A pause. I could hear her breathing. Her breath had a simple, quick cadence to it, like she hadn’t had the time to take a deep breath and let it out in months, maybe years. I could hear her fingers on a computer keyboard.
Then she said, “We should meet.”
“Is talking to me on the phone a problem?”
“I’d prefer to talk face-to-face.”
“You just said you might put a warrant out on me. I think I prefer a little distance, for the time being.”
“I’m not after you. Marcus Hayes can rob Fort Knox for all I care. He’s not my case. All I want are the people who turned this city into a bloodbath this morning, so I can go back down to Cape May and salvage what’s left of these shitty two weeks. And considering that burning white Dodge, I think you owe me.”
“I told you, I don’t know anything about that.”
“You want me to go out along the highway or not?”
“All right. Clearly we’re both awake, so let’s meet in the hotel coffee shop in an hour.
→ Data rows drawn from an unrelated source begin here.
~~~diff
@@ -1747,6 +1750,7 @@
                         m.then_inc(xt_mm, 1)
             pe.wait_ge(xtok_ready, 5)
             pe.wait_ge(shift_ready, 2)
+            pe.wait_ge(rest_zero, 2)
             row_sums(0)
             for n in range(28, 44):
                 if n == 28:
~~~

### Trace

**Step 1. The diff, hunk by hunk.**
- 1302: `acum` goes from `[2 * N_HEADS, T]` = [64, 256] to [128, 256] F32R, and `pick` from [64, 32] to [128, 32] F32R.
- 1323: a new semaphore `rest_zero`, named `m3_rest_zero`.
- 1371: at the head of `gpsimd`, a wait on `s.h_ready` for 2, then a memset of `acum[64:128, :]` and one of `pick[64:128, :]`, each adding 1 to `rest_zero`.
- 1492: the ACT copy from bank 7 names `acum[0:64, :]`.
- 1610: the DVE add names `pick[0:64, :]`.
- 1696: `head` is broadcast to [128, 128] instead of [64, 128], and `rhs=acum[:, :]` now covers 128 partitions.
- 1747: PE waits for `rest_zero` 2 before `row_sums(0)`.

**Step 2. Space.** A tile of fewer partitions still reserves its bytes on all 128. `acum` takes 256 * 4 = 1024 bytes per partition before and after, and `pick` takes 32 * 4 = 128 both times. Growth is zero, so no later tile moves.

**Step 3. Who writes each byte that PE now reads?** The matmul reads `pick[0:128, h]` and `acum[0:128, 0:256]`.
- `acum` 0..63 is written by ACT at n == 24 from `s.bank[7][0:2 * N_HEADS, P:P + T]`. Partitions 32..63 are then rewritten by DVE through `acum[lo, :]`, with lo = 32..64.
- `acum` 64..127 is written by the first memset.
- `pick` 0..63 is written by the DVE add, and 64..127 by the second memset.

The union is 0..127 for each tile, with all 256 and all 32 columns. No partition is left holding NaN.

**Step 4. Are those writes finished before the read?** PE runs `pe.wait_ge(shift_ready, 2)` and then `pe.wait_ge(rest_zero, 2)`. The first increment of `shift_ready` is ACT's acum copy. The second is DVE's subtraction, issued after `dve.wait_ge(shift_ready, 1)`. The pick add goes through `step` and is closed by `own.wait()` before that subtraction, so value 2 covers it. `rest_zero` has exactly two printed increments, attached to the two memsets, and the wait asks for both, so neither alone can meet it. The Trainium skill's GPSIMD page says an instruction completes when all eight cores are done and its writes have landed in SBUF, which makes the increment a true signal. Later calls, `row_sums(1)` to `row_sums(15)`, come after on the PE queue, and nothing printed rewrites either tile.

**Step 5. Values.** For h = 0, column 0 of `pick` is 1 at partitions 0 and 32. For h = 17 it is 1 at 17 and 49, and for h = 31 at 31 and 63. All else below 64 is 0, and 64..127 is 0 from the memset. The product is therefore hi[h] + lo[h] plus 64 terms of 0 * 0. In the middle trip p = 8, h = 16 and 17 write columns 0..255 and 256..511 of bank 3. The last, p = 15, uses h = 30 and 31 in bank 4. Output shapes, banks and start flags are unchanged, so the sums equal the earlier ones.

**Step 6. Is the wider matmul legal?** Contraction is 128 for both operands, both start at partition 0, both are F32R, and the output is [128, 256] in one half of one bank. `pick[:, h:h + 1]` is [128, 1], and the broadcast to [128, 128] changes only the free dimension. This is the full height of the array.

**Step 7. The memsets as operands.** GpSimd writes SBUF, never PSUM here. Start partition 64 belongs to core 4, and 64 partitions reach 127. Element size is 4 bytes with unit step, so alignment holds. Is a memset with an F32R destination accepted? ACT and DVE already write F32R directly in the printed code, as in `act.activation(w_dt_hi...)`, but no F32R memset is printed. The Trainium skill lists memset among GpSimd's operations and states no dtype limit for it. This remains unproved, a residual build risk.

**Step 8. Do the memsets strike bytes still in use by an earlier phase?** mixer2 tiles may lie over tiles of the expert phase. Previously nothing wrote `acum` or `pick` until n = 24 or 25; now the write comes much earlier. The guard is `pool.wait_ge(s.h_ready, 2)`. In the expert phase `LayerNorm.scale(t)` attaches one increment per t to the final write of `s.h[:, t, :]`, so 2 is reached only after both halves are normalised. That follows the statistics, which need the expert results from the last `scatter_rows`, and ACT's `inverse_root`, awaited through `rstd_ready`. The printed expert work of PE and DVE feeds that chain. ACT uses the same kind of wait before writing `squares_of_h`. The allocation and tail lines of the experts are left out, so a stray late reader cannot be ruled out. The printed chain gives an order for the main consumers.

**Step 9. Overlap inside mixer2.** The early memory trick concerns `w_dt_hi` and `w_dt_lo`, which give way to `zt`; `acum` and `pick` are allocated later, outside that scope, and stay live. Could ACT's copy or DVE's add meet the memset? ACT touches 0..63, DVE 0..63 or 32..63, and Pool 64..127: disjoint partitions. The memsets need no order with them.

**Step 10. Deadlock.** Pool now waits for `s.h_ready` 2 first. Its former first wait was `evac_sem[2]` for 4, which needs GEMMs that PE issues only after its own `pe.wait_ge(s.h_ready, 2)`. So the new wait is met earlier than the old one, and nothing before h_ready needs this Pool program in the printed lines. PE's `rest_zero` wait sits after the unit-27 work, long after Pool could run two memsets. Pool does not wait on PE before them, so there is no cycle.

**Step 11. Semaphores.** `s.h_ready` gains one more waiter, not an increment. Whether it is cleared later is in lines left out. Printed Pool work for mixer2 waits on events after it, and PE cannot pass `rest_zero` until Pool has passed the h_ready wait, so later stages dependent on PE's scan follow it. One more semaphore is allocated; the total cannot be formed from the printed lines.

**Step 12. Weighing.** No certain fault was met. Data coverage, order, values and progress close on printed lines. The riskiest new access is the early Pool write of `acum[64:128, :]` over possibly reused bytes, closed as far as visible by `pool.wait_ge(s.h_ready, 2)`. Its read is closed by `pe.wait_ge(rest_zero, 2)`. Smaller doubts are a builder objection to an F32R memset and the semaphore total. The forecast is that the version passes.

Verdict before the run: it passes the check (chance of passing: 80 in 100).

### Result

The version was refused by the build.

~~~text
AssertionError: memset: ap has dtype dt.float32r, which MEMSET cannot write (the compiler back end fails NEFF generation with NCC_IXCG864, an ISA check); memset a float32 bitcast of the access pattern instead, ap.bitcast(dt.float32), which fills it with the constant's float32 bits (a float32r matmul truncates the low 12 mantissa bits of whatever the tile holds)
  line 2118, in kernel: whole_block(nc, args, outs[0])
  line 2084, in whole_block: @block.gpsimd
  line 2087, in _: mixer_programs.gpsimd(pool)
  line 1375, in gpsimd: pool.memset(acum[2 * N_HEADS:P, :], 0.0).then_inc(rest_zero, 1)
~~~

A place like that never closes.”
“Which hotel?”
“You know the one,” I said. “You spent half the night there moving furniture around.”
“Fruitlessly, I might add. You didn’t even take the chocolates off the pillows.”
“How’d you find that room, anyway?”
“I told you,” Rebecca said. “I’m very good at what I do.”
“One hour.”
“See you then.”
I ended the call, then removed the plastic cover from the back of the phone and pulled out the battery. Under that was the SIM card, which gave the phone a number and made records of all the incoming and outgoing calls. I took it out and snapped it in half between my fingers, then flicked the pieces out the window. I looked at my watch. Quarter after 4 a.m.